▶ _Work task_
With the line containing "Tile half0_4_934 (needed" as the start and the line containing "Tile g_r2_0_1_1548 (needed" as the end, transcribe that span of the entries below exactly, including both.

*** Entries provided ***

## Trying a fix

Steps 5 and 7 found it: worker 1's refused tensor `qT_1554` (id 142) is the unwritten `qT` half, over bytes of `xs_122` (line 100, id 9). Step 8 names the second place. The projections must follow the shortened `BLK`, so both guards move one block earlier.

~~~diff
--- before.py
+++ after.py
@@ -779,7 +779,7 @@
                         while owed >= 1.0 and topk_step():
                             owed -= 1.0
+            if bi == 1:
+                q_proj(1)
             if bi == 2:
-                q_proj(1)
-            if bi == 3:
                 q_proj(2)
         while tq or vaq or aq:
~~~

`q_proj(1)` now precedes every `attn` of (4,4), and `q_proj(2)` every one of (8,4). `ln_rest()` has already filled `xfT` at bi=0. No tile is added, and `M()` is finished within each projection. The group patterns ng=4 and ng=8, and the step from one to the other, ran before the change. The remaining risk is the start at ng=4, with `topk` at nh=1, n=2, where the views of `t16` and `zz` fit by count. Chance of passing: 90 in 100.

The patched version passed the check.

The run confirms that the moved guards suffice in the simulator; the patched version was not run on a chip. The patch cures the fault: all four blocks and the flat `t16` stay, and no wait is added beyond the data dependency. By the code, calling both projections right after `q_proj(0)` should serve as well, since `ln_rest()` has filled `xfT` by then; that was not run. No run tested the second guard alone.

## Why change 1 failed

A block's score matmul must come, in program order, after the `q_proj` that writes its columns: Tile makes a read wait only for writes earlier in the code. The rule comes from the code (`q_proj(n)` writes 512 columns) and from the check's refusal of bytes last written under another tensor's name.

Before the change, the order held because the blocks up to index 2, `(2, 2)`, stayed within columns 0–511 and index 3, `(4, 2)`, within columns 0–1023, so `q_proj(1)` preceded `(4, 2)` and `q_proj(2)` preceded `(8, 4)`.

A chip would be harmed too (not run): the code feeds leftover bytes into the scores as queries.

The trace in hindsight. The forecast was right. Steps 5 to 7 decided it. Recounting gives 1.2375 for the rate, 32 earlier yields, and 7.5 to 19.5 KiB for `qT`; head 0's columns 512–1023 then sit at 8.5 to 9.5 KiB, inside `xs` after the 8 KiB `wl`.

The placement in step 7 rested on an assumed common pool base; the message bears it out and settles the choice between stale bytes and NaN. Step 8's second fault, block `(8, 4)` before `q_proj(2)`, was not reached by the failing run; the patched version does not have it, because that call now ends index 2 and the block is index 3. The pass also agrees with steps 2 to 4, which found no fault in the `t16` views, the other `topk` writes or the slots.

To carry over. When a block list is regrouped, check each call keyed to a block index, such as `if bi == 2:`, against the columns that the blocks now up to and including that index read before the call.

*** End of Entries provided ***
*** Entries provided ***

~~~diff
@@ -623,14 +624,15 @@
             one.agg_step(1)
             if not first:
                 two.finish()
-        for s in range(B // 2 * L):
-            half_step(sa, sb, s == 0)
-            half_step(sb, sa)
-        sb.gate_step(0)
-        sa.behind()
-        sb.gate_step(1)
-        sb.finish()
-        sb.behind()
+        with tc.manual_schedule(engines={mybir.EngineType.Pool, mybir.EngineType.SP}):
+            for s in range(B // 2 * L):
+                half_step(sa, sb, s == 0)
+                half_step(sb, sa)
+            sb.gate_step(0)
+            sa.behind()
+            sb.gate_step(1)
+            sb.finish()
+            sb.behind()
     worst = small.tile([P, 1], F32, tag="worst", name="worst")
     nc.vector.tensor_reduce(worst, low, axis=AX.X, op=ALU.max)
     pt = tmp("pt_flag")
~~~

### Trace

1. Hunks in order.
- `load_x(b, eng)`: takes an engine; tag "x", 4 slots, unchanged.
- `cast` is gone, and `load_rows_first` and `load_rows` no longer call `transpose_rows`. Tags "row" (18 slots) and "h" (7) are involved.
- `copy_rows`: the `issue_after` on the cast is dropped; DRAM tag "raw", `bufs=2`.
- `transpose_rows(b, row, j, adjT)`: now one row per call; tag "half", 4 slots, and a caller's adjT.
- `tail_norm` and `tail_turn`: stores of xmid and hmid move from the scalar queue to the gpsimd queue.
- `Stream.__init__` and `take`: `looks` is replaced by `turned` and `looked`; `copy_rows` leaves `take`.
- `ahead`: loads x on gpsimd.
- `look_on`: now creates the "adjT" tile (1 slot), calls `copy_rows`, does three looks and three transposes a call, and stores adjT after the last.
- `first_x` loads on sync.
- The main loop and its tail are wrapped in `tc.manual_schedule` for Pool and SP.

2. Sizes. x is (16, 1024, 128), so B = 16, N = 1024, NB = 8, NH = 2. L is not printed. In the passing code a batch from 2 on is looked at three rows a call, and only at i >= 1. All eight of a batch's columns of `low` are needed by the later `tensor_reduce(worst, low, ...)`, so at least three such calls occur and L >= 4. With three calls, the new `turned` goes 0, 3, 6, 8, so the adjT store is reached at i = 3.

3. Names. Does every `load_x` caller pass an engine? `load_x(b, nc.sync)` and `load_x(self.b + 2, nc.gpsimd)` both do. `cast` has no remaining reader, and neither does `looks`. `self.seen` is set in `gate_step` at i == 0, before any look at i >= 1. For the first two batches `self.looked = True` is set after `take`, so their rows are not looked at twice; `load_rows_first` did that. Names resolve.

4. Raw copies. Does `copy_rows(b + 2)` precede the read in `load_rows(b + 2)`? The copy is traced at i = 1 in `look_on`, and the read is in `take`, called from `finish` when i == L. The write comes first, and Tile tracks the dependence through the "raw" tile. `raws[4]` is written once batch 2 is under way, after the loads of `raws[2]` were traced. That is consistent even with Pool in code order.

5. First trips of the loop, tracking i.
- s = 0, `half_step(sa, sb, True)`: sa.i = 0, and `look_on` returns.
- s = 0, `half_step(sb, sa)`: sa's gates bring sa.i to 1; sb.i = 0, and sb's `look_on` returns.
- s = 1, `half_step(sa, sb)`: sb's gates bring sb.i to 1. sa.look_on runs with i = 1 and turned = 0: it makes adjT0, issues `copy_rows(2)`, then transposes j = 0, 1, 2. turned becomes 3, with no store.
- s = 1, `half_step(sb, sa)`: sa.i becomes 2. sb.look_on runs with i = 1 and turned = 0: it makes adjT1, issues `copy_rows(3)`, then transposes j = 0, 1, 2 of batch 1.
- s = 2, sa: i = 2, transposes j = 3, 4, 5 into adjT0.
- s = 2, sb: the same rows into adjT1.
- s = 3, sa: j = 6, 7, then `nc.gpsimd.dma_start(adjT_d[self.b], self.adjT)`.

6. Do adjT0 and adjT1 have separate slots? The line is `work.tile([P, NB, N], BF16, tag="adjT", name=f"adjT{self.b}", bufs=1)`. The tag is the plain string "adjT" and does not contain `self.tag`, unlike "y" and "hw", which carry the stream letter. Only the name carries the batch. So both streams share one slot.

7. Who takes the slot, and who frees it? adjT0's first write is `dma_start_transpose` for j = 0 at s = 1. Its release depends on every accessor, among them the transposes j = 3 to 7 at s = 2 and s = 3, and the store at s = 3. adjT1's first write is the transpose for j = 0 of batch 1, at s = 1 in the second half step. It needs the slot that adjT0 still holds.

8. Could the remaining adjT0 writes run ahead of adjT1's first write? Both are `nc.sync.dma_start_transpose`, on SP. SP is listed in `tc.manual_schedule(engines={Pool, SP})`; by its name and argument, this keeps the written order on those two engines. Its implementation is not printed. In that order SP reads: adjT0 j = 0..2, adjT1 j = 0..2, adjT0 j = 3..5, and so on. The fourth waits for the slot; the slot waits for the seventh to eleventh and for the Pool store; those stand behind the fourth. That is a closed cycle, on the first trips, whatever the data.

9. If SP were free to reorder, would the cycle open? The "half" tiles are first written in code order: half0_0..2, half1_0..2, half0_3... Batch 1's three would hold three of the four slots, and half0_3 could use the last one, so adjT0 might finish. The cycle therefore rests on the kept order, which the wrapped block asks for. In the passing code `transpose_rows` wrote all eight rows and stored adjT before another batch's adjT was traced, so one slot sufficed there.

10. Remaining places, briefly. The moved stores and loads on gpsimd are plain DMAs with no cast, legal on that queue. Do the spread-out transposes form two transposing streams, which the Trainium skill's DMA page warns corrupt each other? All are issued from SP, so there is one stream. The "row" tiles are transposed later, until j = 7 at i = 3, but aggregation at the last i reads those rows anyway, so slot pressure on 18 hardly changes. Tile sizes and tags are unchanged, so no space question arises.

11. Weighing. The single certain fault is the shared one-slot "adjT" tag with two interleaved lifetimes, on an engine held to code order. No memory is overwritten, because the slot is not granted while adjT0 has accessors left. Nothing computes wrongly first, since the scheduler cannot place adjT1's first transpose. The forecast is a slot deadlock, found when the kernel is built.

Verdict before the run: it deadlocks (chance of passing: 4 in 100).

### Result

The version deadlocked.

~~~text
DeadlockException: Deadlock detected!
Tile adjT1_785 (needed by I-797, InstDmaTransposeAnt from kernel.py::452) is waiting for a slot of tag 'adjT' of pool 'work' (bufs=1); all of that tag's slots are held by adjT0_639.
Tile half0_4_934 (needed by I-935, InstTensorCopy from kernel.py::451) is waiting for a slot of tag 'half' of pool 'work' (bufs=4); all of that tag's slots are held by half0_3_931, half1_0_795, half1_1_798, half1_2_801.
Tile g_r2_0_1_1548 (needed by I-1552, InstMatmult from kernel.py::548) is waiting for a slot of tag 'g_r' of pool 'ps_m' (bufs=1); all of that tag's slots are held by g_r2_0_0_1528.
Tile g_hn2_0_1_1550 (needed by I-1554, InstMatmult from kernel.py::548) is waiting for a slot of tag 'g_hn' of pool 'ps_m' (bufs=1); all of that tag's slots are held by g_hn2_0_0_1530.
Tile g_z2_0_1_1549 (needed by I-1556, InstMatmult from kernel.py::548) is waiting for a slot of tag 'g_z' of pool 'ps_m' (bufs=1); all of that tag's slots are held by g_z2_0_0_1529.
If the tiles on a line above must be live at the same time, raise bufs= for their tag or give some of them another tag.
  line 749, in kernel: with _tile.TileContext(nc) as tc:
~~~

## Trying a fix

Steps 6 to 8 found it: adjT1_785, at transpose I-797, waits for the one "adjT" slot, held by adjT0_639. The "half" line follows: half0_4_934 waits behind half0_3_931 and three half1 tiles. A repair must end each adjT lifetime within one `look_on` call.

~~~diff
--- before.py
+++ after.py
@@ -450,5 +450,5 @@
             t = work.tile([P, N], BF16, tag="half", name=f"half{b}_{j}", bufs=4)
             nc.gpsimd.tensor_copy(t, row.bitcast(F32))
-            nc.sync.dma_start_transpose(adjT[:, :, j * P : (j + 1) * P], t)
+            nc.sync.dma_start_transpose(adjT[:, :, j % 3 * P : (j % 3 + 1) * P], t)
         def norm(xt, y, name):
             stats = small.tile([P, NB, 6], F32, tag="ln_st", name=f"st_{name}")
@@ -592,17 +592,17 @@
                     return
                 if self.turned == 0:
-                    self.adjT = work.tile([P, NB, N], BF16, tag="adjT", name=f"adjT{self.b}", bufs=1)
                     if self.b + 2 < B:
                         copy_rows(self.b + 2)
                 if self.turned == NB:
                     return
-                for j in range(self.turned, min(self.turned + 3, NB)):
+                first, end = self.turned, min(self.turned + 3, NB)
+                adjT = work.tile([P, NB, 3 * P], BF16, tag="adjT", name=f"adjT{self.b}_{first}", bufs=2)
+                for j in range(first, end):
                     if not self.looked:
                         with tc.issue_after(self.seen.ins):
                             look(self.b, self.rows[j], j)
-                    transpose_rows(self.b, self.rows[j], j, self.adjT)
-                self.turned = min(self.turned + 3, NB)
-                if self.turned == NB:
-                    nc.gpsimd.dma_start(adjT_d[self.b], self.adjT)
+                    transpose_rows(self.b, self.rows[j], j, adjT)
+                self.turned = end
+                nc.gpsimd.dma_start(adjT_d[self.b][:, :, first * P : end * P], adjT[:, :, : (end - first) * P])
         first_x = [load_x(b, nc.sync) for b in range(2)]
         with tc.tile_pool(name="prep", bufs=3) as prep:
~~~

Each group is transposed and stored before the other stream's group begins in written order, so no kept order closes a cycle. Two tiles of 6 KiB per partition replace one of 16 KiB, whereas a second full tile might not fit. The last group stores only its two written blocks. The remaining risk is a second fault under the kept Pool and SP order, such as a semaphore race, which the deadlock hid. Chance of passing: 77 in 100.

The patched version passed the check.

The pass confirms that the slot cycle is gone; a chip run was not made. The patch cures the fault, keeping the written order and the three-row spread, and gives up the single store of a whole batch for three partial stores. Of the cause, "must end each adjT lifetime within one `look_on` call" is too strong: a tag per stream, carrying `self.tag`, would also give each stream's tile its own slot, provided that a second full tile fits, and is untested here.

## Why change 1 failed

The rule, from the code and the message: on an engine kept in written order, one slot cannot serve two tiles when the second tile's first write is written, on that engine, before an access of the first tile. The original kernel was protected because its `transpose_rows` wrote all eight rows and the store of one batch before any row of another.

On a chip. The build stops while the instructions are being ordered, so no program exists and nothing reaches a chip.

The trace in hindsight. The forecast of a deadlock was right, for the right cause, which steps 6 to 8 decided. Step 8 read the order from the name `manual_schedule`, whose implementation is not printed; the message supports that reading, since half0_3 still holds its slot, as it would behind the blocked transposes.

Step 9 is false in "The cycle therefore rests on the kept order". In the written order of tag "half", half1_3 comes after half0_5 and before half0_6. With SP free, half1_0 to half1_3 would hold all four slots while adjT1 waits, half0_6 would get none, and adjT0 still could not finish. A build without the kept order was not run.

*** End of Entries provided ***

▶ _Solved exercise_
Tile half0_4_934 (needed by I-935, InstTensorCopy from kernel.py::451) is waiting for a slot of tag 'half' of pool 'work' (bufs=4); all of that tag's slots are held by half0_3_931, half1_0_795, half1_1_798, half1_2_801.
Tile g_r2_0_1_1548 (needed by I-1552, InstMatmult from kernel.py::548) is waiting for a slot of tag 'g_r' of pool 'ps_m' (bufs=1); all of that tag's slots are held by g_r2_0_0_1528.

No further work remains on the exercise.